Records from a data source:

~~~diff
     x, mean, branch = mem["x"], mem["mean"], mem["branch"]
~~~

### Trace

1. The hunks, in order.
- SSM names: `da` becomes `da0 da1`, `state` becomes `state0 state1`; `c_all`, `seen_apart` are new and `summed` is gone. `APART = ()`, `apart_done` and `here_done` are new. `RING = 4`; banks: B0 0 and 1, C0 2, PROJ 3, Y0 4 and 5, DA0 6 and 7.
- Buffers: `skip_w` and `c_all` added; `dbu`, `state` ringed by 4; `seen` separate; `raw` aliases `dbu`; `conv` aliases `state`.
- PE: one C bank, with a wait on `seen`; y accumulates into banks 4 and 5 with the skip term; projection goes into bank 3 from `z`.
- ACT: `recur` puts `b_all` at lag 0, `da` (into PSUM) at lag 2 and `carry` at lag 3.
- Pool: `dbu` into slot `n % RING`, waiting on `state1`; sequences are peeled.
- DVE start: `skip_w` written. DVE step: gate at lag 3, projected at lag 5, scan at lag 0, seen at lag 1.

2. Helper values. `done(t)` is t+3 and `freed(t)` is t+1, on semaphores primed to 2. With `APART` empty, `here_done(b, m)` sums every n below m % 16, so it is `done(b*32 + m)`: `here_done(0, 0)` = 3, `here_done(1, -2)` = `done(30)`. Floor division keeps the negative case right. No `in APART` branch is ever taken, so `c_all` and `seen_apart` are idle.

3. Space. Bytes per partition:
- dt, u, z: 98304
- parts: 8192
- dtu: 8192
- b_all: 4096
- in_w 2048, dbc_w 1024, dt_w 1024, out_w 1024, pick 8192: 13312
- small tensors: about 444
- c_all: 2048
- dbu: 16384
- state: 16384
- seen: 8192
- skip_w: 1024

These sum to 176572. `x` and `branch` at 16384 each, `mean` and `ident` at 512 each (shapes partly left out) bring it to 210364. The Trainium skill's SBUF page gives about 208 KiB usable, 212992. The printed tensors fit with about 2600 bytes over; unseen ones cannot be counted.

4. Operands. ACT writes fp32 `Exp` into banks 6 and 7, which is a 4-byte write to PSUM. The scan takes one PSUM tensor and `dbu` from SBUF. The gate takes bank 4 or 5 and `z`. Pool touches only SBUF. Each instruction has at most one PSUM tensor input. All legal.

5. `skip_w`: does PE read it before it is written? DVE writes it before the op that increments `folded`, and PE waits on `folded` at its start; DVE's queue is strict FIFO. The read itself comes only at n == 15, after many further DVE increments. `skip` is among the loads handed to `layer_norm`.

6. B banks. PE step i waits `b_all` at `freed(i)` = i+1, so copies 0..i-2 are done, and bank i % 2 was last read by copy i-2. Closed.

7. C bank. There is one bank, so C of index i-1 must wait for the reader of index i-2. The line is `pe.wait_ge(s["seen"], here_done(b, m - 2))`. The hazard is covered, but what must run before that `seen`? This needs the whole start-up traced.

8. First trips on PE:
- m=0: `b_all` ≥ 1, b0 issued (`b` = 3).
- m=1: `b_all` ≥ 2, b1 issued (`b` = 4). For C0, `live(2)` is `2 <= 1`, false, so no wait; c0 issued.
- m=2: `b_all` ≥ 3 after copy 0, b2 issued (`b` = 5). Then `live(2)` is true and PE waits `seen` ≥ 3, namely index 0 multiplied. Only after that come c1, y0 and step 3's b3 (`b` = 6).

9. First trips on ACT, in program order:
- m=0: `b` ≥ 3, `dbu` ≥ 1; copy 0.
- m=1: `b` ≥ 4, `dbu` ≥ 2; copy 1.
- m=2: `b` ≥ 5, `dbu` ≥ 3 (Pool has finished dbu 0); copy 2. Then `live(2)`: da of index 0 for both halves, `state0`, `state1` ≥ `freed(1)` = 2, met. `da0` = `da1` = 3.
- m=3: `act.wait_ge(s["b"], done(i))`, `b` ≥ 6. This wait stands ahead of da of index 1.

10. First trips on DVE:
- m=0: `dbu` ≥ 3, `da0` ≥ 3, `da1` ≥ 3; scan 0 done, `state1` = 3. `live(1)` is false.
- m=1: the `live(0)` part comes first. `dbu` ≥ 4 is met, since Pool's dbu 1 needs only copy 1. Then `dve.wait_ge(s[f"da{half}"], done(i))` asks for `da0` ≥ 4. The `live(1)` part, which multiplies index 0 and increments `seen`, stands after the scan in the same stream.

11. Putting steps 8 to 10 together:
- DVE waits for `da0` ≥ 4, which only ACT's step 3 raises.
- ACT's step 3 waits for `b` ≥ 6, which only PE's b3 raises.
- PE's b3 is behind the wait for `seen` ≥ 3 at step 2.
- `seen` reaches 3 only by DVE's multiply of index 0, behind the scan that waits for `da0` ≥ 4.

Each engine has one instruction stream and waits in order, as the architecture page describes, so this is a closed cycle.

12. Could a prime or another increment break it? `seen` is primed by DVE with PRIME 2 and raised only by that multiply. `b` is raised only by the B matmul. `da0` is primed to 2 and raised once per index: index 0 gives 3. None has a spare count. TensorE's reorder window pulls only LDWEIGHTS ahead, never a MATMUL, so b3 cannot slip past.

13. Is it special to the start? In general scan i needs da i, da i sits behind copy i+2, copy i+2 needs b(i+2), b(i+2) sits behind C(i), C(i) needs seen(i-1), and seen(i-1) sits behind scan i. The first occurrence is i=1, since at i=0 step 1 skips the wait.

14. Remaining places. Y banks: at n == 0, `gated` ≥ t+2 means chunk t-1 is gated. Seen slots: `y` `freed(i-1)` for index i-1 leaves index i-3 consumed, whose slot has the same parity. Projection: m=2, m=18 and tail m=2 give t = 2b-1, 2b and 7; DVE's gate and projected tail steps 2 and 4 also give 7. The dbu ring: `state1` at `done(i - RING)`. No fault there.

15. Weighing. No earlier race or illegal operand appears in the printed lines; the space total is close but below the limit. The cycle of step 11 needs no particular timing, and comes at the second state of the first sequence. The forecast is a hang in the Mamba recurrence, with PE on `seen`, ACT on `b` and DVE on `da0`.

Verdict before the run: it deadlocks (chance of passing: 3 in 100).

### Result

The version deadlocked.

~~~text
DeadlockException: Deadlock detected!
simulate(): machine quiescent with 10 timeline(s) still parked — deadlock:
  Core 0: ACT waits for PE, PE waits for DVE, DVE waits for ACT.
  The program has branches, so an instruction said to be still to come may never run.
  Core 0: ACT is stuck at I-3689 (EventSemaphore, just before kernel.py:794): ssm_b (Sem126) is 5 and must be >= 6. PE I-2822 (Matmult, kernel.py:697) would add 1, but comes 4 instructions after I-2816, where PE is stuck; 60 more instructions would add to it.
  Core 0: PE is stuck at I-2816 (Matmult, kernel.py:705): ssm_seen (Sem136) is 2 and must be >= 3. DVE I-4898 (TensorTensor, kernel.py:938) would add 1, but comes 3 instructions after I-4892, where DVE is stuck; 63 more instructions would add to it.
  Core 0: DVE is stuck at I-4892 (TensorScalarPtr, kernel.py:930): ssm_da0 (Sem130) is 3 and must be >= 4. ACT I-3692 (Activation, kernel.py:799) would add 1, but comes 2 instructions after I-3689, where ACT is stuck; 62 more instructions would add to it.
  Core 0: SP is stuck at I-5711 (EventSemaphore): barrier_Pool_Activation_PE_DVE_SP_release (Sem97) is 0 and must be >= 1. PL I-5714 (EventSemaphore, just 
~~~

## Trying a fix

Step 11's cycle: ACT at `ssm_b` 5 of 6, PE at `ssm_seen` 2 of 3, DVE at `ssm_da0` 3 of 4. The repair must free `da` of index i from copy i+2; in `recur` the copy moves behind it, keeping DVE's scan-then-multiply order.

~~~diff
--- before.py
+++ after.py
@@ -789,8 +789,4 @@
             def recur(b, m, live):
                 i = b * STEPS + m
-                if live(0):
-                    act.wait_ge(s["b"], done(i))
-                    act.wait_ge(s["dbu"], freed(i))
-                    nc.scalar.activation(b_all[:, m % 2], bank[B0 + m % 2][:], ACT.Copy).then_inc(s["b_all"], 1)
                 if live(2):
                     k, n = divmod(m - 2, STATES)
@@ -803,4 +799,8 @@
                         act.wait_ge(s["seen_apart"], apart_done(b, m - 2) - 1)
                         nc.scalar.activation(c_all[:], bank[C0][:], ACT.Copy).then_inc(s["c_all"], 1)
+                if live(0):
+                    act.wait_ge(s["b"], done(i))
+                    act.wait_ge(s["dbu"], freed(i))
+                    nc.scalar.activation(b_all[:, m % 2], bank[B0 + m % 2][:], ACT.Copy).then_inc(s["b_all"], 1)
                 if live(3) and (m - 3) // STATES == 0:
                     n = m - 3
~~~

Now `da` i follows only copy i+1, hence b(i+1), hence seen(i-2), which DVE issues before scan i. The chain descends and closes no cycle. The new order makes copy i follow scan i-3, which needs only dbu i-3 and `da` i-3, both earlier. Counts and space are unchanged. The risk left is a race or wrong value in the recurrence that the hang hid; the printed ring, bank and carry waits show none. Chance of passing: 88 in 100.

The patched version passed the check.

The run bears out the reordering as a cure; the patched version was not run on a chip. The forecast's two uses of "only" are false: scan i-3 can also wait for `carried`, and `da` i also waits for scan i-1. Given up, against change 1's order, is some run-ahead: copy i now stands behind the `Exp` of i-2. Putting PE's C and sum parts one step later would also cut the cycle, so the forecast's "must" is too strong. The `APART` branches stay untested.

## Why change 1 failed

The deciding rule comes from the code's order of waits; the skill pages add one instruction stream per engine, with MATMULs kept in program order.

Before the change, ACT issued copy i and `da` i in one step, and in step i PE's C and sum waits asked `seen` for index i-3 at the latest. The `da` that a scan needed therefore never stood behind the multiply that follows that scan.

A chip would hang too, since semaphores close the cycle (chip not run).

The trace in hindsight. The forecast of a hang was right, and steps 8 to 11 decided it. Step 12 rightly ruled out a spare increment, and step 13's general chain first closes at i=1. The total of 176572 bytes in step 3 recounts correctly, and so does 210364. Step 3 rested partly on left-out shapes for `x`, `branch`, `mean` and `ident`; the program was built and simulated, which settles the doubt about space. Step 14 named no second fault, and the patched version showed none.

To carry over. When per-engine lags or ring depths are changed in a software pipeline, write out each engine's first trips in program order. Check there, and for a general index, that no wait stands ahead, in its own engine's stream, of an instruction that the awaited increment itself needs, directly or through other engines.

**HOW TO COMPLETE THIS TASK:** Write only the number of lines in the records that include the word "same".

**ANSWER BOX:** 2